Data excerpts:
%%
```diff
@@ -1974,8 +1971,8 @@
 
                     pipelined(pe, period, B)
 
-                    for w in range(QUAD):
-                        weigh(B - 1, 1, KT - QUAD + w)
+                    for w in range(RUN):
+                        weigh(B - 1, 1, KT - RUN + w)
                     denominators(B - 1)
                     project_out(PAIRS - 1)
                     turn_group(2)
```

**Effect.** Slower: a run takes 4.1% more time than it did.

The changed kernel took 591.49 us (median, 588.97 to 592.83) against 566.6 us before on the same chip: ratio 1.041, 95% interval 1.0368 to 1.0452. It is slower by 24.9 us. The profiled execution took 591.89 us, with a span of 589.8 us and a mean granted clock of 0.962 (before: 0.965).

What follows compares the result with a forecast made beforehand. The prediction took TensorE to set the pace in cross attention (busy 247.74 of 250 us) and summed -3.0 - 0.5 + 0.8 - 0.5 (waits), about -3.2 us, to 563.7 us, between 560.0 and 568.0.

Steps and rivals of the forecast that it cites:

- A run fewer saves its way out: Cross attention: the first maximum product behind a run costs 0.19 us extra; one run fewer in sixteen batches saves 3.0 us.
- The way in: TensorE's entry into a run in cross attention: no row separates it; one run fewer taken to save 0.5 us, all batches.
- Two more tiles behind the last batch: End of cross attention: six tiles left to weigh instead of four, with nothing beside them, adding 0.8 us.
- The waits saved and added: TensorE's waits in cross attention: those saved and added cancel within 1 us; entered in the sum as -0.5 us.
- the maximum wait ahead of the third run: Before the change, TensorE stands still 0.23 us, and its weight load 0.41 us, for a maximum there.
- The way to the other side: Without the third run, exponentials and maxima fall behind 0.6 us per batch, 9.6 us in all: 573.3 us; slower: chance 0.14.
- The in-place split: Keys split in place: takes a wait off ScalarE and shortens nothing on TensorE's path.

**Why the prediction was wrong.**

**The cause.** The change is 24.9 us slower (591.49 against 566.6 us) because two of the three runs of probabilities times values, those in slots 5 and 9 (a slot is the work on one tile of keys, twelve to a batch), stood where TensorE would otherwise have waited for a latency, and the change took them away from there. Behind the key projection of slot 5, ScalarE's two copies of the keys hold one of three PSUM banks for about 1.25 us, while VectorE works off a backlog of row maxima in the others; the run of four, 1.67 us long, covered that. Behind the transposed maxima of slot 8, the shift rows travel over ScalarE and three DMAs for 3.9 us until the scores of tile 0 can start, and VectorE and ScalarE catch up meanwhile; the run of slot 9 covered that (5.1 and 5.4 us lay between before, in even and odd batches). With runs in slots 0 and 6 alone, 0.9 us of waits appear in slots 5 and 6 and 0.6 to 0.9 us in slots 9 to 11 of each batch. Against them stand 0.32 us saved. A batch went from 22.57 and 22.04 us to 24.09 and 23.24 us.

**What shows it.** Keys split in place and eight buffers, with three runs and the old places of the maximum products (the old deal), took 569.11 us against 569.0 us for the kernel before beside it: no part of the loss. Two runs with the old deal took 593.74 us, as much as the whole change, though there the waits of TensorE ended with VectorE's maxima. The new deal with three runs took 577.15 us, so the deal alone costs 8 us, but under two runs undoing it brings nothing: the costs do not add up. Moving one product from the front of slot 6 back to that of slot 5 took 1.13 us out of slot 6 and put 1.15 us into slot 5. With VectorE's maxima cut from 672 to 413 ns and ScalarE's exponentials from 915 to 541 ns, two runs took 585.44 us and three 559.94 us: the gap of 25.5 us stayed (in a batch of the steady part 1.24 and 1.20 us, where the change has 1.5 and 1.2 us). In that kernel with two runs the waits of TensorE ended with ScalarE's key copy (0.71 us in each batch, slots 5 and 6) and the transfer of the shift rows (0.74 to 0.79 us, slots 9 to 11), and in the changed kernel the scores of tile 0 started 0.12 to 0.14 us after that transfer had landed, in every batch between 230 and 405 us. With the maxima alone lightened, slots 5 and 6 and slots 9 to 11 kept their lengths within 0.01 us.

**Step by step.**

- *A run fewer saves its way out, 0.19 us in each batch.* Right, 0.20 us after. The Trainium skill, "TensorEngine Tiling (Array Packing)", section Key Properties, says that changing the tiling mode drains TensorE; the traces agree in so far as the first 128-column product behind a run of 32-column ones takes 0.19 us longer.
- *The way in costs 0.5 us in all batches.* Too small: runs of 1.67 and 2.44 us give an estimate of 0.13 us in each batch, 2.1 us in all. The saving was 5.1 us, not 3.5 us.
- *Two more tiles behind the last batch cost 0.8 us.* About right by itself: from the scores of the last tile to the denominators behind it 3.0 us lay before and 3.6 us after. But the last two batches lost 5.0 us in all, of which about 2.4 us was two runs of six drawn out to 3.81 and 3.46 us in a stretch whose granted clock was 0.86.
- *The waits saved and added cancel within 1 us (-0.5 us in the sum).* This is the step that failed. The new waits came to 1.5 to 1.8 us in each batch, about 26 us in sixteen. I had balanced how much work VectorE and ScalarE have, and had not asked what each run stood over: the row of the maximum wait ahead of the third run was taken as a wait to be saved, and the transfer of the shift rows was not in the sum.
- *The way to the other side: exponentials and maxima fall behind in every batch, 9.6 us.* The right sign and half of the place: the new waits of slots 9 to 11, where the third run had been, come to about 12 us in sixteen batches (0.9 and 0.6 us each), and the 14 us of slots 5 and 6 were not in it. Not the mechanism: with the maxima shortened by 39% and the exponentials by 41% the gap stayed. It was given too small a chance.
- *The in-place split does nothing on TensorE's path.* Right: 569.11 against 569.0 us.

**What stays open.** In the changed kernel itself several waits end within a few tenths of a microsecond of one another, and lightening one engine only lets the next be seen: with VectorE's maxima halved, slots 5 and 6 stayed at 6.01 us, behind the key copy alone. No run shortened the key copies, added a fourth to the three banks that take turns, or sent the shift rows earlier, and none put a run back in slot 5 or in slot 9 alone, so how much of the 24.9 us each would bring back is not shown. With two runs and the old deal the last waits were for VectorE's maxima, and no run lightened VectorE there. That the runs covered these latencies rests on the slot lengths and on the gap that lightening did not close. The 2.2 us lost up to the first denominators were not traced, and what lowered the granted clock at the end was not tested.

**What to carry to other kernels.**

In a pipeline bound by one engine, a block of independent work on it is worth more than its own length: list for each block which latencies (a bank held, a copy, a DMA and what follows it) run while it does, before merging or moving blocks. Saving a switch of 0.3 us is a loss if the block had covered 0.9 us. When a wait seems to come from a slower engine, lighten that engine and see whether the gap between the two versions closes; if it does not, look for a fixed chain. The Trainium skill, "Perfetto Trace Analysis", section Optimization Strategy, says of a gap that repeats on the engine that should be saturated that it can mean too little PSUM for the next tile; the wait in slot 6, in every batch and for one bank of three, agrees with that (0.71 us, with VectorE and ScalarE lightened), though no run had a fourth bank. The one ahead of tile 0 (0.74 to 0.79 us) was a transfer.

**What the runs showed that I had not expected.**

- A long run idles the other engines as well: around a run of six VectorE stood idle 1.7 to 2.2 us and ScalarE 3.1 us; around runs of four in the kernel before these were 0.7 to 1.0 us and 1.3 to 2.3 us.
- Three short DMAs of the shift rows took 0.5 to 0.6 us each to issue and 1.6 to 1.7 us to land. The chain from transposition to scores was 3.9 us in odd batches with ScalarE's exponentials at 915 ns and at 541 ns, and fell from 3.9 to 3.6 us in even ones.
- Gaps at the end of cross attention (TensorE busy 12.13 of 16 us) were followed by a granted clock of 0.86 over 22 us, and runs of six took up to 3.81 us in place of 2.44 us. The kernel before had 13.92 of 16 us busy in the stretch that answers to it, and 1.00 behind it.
%%
◆ REQUIRED WORK ◆
Print the lines above from the one with "Steps and rivals" through the one with "- The way in: TensorE's", both included, exactly as written and nothing more.

◆ COMPLETED EXERCISE ◆
Steps and rivals of the forecast that it cites:

- A run fewer saves its way out: Cross attention: the first maximum product behind a run costs 0.19 us extra; one run fewer in sixteen batches saves 3.0 us.
- The way in: TensorE's entry into a run in cross attention: no row separates it; one run fewer taken to save 0.5 us, all batches.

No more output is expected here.